Rastogi is particularly interested in cement companies, a sector which he calls the biggest on-demand sector in India in terms of revenue and transactions. “If there is a shortage of 20 sacks on a construction site, they won’t stop work and will order for some more cement immediately,” says Rastogi. Cement is an undifferentiated commodity and logistics is a huge issue for manufacturers since transportation costs account for 40% of total costs. This is one big opportunity for Locus, since tech penetration in the cement industry remains very low.
An industry executive, a prospective customer of Locus, who did not wish to be named says, “The main advantage of Locus is in enabling real-time decision making. What we follow today is the hub and spoke model, which is not very efficient.” Of course, this will involve some investment from the company in equipping transporters with smartphones and training them. “More than cost saving, something like Locus can help me capture opportunities I miss out on and increase revenue. Sometimes we don’t have vehicles ready. With this, I can take my inventory close to the customer, and fulfill requests as they keep popping up,” he says.

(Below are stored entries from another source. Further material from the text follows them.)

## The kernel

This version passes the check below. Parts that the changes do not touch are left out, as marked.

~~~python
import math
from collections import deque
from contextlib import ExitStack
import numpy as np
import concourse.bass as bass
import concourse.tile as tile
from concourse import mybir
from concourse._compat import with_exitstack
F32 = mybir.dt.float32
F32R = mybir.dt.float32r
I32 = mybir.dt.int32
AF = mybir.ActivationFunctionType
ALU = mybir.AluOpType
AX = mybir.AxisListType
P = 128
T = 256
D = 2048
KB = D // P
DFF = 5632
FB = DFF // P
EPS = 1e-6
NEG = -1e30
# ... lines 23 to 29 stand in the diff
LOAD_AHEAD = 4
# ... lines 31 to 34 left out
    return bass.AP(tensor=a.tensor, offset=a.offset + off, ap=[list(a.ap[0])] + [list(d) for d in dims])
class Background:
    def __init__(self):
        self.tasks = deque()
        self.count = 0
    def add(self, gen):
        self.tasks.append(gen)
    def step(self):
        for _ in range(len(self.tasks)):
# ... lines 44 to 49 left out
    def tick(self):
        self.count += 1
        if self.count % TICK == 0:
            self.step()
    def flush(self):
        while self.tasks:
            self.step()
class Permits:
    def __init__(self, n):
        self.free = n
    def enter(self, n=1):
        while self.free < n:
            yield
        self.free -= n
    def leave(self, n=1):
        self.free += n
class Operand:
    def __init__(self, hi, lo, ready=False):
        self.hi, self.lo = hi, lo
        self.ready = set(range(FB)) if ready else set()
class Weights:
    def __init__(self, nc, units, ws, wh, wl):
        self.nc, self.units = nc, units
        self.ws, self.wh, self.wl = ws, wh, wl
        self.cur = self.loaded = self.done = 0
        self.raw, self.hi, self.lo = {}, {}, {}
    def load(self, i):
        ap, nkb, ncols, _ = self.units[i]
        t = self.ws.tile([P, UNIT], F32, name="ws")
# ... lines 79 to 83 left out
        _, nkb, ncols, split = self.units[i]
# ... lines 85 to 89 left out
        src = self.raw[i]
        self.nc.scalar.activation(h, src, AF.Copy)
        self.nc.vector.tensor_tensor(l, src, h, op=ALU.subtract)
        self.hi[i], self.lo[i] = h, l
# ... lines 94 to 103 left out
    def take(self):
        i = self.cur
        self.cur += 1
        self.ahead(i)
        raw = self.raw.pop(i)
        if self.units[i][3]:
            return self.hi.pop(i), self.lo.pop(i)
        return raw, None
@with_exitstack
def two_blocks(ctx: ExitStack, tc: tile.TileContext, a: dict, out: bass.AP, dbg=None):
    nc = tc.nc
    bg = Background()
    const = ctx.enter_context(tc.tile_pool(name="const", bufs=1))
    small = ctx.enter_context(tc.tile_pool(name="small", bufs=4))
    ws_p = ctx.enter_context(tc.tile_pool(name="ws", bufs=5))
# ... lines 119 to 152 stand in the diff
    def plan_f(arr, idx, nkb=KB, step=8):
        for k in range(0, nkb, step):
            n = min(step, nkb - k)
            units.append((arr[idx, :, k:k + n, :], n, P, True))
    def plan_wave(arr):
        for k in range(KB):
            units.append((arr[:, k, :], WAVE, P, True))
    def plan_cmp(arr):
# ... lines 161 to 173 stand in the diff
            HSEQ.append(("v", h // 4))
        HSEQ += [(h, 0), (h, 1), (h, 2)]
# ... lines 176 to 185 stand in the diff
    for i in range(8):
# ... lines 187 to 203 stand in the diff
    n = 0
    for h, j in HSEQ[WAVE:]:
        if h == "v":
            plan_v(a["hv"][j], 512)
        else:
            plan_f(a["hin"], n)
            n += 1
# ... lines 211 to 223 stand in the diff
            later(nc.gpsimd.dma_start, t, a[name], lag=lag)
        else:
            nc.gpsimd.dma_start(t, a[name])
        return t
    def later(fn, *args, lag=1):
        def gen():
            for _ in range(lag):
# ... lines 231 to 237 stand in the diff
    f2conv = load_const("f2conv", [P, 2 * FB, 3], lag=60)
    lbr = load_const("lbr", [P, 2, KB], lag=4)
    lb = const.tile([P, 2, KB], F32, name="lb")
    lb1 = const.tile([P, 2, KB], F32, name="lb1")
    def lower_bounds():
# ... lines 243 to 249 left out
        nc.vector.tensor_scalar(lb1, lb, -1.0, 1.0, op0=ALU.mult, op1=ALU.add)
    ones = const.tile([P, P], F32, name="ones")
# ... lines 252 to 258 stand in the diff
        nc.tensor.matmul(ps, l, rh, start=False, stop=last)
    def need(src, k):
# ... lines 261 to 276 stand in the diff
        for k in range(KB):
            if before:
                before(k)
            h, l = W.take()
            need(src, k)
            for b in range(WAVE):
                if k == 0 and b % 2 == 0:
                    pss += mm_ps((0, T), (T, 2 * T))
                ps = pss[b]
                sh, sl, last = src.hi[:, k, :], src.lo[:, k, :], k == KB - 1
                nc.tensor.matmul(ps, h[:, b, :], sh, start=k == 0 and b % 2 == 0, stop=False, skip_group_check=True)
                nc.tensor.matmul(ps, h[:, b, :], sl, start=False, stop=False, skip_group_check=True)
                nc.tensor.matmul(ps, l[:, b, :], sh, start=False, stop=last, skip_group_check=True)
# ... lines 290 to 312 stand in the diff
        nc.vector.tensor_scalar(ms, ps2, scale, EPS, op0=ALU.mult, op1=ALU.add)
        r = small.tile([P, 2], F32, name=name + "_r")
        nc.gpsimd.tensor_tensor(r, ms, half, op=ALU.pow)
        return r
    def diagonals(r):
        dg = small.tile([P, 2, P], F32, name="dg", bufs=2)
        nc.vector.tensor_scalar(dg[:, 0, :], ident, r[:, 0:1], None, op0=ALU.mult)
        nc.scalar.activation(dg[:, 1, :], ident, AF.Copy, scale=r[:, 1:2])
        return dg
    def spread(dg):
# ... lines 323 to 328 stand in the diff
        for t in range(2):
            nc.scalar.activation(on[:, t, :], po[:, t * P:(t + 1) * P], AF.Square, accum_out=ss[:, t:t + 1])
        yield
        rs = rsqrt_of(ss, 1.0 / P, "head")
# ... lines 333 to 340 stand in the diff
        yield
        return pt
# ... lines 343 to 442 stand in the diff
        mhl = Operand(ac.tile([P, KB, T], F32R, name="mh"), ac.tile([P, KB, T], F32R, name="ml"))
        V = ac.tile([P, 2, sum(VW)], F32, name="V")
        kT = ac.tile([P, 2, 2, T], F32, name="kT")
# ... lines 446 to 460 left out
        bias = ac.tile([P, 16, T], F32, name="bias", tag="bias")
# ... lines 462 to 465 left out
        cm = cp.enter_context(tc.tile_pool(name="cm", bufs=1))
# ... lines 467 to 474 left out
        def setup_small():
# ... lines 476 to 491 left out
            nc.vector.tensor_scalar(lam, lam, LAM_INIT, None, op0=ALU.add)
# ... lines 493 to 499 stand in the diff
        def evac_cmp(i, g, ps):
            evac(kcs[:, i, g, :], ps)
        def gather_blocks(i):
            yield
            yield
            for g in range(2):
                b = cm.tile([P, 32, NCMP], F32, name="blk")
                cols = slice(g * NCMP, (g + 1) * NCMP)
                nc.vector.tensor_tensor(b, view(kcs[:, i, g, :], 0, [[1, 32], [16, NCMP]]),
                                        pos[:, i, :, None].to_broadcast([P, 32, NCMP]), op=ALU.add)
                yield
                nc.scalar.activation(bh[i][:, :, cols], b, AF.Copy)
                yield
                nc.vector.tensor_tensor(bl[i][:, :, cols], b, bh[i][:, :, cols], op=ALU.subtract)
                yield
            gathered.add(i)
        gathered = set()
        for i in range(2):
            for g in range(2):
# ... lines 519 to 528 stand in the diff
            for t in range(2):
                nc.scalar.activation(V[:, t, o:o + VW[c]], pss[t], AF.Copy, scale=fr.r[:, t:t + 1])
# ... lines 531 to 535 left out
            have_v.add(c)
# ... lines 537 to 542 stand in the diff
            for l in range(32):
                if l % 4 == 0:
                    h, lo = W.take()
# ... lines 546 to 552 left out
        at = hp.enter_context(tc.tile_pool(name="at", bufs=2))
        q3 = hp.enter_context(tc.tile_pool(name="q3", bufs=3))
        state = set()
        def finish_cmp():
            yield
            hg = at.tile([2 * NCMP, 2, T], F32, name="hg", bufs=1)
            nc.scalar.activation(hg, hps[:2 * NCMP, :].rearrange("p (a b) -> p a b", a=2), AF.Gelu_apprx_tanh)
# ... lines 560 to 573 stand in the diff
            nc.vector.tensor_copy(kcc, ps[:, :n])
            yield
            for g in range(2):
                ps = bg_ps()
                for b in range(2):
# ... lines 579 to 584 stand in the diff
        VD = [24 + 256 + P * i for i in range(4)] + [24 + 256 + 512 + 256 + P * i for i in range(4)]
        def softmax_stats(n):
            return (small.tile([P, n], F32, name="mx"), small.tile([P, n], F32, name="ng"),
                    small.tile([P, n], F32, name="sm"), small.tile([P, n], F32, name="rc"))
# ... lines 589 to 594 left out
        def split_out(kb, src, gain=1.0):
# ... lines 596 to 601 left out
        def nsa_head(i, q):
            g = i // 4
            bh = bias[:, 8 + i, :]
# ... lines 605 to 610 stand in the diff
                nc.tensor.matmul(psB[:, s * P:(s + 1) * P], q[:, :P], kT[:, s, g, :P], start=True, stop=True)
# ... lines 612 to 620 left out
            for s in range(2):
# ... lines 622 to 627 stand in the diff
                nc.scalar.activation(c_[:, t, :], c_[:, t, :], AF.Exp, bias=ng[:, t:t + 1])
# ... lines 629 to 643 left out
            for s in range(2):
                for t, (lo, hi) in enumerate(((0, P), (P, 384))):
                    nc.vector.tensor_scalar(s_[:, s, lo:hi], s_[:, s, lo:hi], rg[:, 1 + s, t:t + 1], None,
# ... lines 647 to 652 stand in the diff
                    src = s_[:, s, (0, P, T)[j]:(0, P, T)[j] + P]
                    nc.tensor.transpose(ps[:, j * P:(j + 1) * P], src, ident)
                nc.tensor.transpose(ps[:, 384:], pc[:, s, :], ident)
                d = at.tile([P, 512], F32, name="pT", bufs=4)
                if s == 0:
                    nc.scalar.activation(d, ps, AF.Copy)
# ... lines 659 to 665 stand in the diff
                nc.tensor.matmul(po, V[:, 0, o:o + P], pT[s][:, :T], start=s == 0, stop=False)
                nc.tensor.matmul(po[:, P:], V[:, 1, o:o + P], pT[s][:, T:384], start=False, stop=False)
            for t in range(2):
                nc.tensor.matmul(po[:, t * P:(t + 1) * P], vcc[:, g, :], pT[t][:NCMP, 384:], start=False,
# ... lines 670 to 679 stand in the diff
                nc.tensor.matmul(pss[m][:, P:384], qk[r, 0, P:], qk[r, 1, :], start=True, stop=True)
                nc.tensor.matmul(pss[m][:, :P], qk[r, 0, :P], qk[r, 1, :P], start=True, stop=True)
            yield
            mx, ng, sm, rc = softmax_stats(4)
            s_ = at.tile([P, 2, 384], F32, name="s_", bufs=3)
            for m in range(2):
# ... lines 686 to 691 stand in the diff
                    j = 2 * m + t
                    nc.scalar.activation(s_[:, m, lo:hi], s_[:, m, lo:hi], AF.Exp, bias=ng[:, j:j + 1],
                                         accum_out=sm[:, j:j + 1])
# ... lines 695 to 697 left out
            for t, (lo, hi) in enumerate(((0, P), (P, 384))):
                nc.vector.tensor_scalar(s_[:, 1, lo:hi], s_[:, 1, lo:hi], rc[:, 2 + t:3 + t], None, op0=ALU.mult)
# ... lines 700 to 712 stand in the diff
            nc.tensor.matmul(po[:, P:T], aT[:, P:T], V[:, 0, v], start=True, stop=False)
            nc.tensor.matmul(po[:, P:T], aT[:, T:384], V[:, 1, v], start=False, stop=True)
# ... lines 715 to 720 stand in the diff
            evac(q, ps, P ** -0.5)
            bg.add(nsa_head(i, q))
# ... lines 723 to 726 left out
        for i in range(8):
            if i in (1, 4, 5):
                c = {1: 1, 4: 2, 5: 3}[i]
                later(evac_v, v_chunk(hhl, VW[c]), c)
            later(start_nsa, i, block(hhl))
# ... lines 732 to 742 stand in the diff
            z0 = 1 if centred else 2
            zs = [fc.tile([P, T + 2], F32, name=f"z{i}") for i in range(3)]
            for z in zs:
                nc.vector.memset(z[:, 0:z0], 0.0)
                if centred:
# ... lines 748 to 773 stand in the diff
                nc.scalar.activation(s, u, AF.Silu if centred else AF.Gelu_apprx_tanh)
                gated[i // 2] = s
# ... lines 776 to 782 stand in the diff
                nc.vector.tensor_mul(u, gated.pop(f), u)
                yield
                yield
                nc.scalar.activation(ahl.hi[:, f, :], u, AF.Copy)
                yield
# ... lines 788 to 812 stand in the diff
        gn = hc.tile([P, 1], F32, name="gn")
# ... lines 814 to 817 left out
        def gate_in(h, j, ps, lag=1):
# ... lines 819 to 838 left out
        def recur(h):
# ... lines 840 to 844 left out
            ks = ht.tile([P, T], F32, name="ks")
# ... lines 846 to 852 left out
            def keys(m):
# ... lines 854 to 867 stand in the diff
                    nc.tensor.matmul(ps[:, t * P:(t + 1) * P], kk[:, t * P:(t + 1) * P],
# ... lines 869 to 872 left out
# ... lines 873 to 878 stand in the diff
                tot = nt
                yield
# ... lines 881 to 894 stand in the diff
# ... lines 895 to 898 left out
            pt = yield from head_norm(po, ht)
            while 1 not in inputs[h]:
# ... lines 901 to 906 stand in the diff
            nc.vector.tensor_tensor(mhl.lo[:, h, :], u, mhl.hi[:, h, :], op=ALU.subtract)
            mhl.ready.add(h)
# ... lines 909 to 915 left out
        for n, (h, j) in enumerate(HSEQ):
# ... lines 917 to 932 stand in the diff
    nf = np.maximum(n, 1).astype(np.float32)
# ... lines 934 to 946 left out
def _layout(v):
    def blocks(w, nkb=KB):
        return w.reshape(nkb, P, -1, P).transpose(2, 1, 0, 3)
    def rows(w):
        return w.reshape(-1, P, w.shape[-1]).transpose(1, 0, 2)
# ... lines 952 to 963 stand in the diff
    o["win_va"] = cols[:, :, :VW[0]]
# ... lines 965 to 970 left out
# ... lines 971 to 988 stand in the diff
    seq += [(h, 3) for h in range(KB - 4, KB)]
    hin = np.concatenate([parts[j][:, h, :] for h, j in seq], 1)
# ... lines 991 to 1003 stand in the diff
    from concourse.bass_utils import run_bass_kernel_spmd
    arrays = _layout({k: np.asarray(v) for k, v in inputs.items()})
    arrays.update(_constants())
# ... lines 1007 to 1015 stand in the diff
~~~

Logistics is a $300 billion industry riddled with inefficiencies. The cost of logistics in India as a percentage of GDP is 12%, compared to 5% for advanced economies. Aided by GST, which is set to eliminate some of its structural inefficiencies, it is an industry ripe for tech disruption. As Locus acquires more clients and data, it is also planning to get into strategic logistics consulting, advising companies on where they should establish their warehouses and optimise costs. It is still early days, but if Locus is able to convince offline businesses to adopt its technology, it will be a real game- changer both for the start-up and the industry. This factor, coupled with its sophisticated technology offering, makes Locus a start-up to watch out for.